Karena tuntutannya tidak diindahkan oleh Raja
Buleleng,kemudian Belanda menggunakan dalih kejadian ini dan menyerang kerajaan
Buleleng.pantai Buleleng diblokadekanan,istana Raja ditembaki dengan meriam
dari pantai. Dan Belanda mendaratkan pasukannya di Buleleng. Disamping
itu,Buleleng tidak dapat menghambat majunya laskar Belanda.
Akhirnya
Belanda pada tanggal 24 Juni 1846 menyampaikan ultimatum kepada Raja Buleleng.
Yakni dalam 3x24 jam Raja Buleleng harus mengakui kekuasaan dan melindungi
perdagangan Belanda. Korbanpun berjatuhan,dan akhirnya
Belanda dapat menduduki satu per satu daerah-daerah disekitar istana. I GUSTI
MADE KARANGASEM menghadapi situasi ini kemudian mengambil siasat pura-pura menyerah dan tunduk kepada Belanda.
Pada tanggal
27 Juni 1846, Belanda mendatangkan pasukan dan mendarat di pantai kerajaan
Buleleng. Karena kalah dalam persenjataan, Belanda berhasil merebut benteng dan
menduduki istana Buleleng. Raja Buleleng dan patih Jelantik mundur ke Benteng
Jagaraga. Mereka mengadakan perjanjian perdamaian. Perjanjian itu hanya untuk
mengatur siasat guna mempersiapkan
pasukan yang lebihbesar dan kuat. Kemudian mereka menyerbu pos-pos Belanda dan
menyebut senjata mereka.
Pada bulan Maret 1848,
Belanda mengirimkan kembali pasukan yang kedua dibawah pimpinan Mayor Jenderal
Van der Wijk.
Mereka menuntut agar Raja-raja Bali menyerahkan serdadu Belanda
dan para tahanan yang melarikan diri, serta minta maaf. Merasa tuntutan
diabaikan, jadilah pertempuran hebat. Pertempuran ini berhasil mendesak pasukan
Bali, sehingga pasukan Bali mundur ke benteng jagaraga.Pasukan Bali memusatkan pertahanannya di benteng ini. Di Jagaraga ini
tentara Bali berhasil menahan serangan tentara Belanda, bahkan tentara Belanda
mundur kembali ke Pantai.
Pada tahun 1849 ekspedisi yang ke 3 dikirimkan kembali
dengankeuatan kurang lebih 5000 pasukan, baik dari darat maupun laut. Tentara
ini kembali mendarat di Buleleng. Dari buleleng kemudian menuju Singaraja untuk
mengadakan perundingan – perundingan dengan kerajaan buleleng/karang asem.
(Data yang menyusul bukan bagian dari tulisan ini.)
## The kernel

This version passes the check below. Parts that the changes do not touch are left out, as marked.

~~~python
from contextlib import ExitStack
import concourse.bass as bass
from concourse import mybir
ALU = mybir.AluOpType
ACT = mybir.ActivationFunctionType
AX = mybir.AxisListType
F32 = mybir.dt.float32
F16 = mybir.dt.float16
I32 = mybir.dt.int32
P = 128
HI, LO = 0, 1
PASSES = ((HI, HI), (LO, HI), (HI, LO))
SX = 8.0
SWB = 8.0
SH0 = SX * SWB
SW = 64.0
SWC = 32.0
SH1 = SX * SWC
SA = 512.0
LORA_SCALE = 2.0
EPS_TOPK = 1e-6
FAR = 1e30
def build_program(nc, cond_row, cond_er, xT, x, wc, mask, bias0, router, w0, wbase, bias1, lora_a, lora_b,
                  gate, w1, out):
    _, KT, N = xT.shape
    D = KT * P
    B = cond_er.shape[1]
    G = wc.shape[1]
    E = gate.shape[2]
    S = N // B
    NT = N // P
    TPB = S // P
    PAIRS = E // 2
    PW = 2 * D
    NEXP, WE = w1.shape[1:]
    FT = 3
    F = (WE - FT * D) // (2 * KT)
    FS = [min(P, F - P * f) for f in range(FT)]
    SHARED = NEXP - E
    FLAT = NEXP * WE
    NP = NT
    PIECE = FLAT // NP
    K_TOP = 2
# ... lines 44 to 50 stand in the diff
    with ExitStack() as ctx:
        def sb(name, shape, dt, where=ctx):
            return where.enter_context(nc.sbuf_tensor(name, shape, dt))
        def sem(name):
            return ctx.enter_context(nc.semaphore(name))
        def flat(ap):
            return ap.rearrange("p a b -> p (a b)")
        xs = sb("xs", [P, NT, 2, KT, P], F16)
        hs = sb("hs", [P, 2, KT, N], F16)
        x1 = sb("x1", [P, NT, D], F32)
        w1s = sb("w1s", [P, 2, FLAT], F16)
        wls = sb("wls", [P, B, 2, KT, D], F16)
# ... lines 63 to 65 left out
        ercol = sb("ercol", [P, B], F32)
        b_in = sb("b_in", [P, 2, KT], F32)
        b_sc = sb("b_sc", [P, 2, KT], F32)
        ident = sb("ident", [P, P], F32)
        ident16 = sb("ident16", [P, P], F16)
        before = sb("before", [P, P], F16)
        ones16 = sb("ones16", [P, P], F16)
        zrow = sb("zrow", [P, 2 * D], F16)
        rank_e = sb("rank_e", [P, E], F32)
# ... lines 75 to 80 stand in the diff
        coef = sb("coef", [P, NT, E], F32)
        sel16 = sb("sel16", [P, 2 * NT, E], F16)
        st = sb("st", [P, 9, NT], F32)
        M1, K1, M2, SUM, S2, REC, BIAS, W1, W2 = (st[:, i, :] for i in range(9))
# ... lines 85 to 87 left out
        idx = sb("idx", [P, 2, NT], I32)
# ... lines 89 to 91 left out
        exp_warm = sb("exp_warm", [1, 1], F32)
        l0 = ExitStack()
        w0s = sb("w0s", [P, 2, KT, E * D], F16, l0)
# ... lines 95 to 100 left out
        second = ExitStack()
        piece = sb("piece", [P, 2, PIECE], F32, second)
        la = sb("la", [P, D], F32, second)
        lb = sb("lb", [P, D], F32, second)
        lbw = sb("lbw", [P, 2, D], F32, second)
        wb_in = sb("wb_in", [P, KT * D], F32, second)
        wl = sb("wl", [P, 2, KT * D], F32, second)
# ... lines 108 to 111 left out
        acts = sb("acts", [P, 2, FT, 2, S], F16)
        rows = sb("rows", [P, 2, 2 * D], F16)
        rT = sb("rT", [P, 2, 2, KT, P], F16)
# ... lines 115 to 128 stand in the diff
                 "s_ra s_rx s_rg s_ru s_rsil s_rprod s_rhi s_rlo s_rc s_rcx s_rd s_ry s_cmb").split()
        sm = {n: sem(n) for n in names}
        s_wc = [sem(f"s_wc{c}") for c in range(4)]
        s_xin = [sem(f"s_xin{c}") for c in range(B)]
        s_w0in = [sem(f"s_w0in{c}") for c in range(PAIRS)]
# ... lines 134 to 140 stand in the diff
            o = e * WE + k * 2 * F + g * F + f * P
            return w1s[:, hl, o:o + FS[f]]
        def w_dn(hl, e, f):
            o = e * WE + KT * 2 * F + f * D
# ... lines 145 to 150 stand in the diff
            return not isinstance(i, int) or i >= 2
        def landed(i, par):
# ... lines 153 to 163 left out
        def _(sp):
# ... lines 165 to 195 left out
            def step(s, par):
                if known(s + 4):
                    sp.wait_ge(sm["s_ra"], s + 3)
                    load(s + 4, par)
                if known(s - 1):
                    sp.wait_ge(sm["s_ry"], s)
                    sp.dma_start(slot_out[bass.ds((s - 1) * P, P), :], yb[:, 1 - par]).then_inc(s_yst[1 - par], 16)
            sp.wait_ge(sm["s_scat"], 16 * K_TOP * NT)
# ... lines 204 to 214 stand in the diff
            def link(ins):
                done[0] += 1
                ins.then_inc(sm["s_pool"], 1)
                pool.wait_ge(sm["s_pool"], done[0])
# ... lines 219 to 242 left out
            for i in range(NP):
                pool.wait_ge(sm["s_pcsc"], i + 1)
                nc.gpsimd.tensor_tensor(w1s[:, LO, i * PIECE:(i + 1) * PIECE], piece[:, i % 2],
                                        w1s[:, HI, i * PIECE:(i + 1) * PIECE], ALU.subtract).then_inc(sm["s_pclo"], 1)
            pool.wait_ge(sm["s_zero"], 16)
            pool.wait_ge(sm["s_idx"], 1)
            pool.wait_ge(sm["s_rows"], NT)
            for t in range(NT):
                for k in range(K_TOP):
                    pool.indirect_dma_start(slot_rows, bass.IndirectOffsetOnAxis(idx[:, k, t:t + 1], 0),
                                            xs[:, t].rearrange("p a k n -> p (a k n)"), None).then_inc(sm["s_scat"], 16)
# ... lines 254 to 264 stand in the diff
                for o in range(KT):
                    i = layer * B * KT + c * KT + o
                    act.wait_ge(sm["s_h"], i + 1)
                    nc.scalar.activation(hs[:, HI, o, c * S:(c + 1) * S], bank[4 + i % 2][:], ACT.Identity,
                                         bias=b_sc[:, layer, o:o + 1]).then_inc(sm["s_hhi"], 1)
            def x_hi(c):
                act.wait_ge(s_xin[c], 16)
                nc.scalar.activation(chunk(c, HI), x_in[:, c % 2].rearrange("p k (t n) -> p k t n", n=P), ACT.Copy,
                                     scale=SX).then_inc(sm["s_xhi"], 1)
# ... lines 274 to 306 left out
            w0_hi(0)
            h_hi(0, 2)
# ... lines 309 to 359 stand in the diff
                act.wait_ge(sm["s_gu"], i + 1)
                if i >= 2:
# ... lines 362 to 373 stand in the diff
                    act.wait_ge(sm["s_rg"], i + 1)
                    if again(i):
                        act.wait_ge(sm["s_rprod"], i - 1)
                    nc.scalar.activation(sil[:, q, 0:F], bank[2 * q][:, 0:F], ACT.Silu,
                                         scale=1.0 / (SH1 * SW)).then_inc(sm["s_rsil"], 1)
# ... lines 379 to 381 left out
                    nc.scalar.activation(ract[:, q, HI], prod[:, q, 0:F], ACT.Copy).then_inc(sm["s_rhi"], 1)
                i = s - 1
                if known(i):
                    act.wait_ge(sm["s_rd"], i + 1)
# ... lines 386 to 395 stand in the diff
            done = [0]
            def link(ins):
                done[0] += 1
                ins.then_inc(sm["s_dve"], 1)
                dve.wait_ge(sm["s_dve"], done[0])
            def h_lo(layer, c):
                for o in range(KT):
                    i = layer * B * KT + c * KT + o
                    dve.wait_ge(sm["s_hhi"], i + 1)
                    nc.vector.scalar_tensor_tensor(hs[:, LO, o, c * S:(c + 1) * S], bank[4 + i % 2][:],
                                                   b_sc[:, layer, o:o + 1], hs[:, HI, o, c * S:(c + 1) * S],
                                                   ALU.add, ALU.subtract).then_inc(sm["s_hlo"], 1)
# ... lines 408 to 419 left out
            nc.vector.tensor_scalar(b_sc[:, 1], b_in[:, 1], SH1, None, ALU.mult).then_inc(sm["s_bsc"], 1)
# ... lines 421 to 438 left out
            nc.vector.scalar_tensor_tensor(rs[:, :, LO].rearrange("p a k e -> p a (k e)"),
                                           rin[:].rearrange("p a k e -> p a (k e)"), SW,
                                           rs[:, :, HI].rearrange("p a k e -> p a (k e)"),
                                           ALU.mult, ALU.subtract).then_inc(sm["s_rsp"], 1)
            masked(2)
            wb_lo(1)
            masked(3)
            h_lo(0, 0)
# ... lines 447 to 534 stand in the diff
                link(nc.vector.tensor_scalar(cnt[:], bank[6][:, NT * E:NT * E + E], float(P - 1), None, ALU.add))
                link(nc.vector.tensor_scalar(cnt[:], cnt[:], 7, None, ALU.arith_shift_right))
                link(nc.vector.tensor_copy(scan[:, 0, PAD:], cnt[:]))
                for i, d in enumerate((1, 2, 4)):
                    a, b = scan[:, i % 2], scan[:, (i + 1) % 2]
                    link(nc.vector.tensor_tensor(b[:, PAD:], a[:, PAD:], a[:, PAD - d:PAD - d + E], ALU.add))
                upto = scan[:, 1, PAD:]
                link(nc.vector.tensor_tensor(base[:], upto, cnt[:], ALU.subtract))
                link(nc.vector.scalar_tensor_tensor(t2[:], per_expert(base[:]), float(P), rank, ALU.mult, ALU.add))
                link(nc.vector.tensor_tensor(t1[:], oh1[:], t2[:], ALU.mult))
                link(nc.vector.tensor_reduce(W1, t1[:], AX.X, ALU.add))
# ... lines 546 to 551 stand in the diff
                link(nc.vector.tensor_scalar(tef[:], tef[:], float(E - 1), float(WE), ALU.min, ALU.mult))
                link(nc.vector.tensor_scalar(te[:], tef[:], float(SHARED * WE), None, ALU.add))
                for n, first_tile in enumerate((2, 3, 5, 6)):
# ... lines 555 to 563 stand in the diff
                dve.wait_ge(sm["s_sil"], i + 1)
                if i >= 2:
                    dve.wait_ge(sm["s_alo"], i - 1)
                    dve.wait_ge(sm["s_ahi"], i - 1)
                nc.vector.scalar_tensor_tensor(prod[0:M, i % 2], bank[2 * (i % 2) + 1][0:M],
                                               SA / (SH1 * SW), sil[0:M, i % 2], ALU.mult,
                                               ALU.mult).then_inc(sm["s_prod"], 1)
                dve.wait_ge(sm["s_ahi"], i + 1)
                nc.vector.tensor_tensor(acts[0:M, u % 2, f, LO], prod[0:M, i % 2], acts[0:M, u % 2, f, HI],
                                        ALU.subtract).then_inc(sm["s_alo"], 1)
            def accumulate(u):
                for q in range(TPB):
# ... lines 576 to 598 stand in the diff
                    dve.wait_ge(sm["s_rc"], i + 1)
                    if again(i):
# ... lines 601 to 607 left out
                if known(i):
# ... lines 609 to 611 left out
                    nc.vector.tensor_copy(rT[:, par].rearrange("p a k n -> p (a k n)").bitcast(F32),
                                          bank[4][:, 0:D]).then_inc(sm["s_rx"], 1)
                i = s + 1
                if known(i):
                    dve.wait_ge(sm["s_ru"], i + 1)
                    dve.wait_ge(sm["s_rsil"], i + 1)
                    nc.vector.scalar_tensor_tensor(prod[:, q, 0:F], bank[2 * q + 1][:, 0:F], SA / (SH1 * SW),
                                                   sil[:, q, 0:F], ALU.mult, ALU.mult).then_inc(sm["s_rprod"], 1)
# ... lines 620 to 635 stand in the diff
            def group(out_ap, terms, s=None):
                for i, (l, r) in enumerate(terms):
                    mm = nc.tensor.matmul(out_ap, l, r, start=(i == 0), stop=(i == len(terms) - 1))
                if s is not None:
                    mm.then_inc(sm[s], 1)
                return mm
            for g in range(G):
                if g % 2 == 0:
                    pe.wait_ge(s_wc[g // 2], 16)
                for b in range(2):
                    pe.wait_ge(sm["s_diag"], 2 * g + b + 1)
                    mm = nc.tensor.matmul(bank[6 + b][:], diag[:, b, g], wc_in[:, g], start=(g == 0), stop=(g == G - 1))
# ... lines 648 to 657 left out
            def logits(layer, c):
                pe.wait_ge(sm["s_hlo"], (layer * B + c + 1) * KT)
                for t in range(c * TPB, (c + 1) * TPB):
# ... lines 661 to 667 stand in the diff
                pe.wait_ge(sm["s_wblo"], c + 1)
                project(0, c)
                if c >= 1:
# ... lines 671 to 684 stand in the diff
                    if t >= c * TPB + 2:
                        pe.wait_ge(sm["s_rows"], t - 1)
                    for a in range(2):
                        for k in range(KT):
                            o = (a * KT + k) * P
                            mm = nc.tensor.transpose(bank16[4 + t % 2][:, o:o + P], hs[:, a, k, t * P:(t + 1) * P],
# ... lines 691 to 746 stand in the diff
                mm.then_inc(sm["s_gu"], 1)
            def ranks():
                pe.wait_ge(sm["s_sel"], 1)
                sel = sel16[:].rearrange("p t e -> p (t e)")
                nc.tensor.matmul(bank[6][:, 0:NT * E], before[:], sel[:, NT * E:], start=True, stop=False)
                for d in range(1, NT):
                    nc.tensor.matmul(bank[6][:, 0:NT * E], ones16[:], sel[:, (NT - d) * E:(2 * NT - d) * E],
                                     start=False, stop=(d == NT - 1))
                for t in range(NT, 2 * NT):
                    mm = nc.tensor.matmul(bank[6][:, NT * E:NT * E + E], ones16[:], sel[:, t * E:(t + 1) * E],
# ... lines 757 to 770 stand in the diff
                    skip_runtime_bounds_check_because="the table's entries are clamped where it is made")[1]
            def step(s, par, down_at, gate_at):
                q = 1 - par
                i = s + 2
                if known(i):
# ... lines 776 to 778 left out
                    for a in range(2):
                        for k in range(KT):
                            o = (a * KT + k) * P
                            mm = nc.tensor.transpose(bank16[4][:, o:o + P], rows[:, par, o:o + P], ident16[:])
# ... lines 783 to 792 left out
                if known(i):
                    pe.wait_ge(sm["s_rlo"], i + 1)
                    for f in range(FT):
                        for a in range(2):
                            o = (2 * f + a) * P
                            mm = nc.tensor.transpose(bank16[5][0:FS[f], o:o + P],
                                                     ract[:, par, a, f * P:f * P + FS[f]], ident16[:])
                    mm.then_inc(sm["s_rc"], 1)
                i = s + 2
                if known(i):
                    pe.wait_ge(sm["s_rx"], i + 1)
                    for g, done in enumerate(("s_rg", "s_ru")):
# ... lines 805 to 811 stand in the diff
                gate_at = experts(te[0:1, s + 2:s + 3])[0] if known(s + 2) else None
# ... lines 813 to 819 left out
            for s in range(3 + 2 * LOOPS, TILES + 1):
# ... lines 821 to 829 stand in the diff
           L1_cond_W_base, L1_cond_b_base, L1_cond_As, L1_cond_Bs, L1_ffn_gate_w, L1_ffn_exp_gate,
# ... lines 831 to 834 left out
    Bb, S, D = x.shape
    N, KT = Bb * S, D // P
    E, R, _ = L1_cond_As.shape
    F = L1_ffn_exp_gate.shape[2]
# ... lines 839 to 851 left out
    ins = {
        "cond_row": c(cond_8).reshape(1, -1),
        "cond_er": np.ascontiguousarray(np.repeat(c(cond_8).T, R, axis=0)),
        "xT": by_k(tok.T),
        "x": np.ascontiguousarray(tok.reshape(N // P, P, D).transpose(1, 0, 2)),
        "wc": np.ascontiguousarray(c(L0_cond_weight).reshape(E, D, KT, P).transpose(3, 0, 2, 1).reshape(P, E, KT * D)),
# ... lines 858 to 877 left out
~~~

Perundingan mengalami kegagalan karna Belanda selalu menuntut agar Bali tunduk
pada Belanda. Akibatnya, pertempuran meletus kembali dengan diserbunya Benteng Jagaraga
oleh Belanda. Tentara Bali berusaha mempertahankan benteng Jagaraga, dengan
semangat Perang Puputan, yakni perang habis-habisan sampai semua pasukan gugur.
Akhirnya pasukan Belanda dibawah pimpinan Jendral Michaels berhasil merebut
benteng Jagaraga.
Setelah itu,
perlawanan sebenarnya masih tetap berlangsung, tetapi sudah tidak begitu
berarti bagi Belanda. Sejak tahun 1849, Kerajaan-kerajaan Bali menjadi bagian
dari wilayah kekuasaan Hindia-Belanda.